[Stored records]
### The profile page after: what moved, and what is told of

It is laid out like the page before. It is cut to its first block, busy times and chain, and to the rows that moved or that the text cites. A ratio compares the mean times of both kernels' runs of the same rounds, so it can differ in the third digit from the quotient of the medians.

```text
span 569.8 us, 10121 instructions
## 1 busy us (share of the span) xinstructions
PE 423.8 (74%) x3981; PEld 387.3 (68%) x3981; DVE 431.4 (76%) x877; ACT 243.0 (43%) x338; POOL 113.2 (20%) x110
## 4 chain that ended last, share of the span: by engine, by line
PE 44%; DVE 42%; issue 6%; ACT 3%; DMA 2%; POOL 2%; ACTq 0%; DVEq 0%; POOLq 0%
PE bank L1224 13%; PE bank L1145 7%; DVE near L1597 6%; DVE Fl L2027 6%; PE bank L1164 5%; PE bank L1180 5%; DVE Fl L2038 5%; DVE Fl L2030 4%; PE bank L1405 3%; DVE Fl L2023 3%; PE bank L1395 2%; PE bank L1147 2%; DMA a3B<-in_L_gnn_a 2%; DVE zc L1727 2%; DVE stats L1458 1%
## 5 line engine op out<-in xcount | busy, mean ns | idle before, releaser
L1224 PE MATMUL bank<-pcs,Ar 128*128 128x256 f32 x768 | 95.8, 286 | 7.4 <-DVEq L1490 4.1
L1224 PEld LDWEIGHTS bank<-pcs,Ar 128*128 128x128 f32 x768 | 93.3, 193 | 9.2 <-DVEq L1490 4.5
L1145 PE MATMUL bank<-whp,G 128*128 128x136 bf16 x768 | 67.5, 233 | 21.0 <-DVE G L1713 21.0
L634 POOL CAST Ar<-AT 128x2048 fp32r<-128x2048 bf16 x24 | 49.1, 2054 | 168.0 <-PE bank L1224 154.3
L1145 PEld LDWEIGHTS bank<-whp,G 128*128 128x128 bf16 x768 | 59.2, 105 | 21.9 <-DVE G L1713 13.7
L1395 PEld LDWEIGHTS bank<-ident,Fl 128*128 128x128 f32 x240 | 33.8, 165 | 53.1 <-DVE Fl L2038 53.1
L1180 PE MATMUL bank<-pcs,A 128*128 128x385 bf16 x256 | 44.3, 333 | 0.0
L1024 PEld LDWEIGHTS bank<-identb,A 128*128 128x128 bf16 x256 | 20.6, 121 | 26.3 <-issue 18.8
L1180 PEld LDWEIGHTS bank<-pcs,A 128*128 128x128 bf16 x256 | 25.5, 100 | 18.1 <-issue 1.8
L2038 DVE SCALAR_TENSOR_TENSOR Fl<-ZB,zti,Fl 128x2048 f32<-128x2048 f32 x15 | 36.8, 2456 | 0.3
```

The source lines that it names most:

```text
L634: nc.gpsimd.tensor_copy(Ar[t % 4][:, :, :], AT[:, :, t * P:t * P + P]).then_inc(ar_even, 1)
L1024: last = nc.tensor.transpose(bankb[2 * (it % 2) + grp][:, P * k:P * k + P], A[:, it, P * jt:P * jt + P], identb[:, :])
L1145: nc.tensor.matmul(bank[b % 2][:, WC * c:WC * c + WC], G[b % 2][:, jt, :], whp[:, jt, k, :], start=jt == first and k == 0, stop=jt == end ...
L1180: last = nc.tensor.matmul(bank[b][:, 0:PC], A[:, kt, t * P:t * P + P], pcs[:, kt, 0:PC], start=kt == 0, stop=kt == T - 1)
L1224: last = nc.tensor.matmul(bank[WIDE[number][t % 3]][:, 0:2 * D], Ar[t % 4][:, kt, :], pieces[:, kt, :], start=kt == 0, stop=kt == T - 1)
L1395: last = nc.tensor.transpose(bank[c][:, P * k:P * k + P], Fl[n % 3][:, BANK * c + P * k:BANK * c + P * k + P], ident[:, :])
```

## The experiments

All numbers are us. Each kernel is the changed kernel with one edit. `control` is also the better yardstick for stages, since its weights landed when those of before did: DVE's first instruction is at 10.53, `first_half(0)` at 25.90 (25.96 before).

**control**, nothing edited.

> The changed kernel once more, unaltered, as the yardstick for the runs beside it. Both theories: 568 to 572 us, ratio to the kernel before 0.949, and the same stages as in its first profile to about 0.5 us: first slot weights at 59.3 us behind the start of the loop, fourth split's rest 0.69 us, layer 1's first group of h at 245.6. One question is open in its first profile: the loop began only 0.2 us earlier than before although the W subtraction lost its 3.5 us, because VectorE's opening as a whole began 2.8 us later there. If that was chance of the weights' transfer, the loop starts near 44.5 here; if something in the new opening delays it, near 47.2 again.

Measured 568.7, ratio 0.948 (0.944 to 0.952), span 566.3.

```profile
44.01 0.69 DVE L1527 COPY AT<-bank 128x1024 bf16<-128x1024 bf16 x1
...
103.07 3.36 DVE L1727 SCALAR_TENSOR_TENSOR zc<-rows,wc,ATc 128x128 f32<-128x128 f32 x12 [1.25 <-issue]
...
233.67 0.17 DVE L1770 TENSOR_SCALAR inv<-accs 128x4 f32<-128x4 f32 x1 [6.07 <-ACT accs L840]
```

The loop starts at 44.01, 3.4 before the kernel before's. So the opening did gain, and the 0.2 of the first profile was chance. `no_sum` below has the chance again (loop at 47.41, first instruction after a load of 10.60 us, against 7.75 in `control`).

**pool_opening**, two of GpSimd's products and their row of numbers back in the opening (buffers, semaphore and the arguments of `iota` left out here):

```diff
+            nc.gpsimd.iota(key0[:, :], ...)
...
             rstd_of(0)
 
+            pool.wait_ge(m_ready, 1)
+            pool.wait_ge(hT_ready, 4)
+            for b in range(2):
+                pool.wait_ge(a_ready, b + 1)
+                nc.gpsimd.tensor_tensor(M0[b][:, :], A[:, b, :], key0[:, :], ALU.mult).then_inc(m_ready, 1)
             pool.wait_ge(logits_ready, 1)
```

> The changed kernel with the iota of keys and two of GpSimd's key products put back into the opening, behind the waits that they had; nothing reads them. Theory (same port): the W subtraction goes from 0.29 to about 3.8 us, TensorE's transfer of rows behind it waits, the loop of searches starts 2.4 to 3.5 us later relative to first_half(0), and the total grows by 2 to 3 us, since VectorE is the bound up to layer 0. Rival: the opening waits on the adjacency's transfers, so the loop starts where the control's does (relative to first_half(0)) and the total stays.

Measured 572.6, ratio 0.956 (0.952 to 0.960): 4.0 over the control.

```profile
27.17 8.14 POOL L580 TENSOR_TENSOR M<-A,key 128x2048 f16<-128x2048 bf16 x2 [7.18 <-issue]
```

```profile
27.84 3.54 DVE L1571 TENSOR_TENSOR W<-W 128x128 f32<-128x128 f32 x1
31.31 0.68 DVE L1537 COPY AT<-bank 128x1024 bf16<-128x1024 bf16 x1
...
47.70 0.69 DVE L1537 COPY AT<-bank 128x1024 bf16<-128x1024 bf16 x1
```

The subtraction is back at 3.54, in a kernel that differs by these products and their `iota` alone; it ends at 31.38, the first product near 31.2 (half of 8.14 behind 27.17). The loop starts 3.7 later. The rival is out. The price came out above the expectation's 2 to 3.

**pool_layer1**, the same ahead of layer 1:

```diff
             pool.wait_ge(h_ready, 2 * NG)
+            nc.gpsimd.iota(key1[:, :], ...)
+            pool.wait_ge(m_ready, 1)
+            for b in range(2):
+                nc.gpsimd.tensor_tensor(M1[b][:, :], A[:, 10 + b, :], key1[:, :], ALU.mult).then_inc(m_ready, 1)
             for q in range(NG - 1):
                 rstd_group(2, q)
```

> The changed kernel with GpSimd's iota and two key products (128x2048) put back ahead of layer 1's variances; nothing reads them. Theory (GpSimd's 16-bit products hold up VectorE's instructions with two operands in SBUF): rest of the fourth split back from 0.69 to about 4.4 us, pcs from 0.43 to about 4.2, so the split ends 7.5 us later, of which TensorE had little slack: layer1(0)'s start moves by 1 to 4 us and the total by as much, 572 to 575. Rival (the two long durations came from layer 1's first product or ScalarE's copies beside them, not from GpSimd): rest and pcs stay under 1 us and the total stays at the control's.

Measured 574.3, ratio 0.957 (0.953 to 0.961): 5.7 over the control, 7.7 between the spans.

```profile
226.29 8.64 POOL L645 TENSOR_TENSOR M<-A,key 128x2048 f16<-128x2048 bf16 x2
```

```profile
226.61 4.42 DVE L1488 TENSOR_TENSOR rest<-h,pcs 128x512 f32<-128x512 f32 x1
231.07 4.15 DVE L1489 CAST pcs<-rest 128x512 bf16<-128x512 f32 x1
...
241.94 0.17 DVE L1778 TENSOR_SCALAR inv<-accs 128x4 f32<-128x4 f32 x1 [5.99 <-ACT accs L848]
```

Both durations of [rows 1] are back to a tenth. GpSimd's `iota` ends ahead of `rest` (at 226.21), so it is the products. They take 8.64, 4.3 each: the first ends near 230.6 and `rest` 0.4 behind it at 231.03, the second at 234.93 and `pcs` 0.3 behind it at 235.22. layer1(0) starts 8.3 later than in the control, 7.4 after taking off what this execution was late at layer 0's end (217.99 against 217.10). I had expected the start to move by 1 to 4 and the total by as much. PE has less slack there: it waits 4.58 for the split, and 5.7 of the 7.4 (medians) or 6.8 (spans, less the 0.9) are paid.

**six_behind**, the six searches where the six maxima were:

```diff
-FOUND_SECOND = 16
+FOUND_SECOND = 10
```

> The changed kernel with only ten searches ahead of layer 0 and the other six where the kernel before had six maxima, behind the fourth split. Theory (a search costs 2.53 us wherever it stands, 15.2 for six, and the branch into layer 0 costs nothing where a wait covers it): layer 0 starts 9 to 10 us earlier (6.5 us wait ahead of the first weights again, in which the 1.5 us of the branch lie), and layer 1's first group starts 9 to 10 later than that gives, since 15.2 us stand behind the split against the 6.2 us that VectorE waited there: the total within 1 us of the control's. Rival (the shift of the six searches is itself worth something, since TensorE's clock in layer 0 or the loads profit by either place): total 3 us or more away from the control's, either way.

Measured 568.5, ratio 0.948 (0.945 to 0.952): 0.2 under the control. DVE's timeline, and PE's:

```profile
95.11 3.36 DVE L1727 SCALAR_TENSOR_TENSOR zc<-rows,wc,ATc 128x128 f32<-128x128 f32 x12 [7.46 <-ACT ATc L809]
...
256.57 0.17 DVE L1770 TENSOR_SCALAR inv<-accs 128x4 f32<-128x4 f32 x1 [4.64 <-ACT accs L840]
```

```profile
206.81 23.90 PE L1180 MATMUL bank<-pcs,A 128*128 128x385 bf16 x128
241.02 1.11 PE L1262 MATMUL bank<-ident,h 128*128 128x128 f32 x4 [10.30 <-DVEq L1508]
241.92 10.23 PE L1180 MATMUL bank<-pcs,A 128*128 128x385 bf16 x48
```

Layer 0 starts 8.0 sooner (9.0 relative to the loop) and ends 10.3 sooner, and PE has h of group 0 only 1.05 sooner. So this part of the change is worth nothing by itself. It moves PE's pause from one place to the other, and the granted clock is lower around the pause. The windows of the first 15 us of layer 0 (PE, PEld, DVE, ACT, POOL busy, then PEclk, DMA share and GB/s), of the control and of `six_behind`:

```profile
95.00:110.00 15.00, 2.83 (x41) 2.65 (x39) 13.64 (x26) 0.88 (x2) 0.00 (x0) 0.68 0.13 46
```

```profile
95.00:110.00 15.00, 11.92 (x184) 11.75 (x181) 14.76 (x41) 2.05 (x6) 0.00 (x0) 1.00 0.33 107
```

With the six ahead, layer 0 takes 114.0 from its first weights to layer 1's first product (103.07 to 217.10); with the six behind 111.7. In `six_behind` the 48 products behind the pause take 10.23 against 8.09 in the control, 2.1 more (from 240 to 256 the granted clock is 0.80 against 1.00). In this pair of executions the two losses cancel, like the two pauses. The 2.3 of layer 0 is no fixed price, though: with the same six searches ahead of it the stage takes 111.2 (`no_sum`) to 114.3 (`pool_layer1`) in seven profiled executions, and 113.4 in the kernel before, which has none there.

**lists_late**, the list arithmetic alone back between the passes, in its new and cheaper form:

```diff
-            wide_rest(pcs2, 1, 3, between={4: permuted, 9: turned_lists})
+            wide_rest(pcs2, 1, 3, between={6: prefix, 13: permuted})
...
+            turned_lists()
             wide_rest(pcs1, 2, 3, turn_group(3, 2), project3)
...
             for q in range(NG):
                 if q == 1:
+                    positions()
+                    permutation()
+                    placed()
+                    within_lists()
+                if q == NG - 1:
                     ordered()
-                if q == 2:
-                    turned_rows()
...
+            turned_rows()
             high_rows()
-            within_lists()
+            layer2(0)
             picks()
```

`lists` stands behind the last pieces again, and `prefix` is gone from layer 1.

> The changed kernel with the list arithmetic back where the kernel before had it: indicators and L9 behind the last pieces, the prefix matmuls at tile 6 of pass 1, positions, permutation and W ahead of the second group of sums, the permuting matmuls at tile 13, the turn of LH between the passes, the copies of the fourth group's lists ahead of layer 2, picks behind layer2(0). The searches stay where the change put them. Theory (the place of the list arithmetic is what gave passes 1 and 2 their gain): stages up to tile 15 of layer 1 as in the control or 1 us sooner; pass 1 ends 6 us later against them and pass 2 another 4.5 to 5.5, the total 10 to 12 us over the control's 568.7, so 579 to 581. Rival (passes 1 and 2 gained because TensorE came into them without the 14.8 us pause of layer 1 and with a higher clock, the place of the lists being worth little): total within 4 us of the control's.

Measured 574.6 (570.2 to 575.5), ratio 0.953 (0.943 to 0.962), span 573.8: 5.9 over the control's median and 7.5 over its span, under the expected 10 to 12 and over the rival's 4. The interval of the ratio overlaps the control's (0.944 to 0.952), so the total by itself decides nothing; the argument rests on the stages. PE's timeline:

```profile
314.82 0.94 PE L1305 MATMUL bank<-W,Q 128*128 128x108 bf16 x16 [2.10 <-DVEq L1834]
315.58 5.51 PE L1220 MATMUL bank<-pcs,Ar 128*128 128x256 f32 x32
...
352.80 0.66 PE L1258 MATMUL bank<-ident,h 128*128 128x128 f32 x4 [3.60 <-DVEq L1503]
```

▶ [WORK TO COMPLETE]:
Whenever "moved" occurs in a line of the entries, copy that line.

▶ [EXERCISE SOLUTION]:
### The profile page after: what moved, and what is told of
It is laid out like the page before. It is cut to its first block, busy times and chain, and to the rows that moved or that the text cites. A ratio compares the mean times of both kernels' runs of the same rounds, so it can differ in the third digit from the quotient of the medians.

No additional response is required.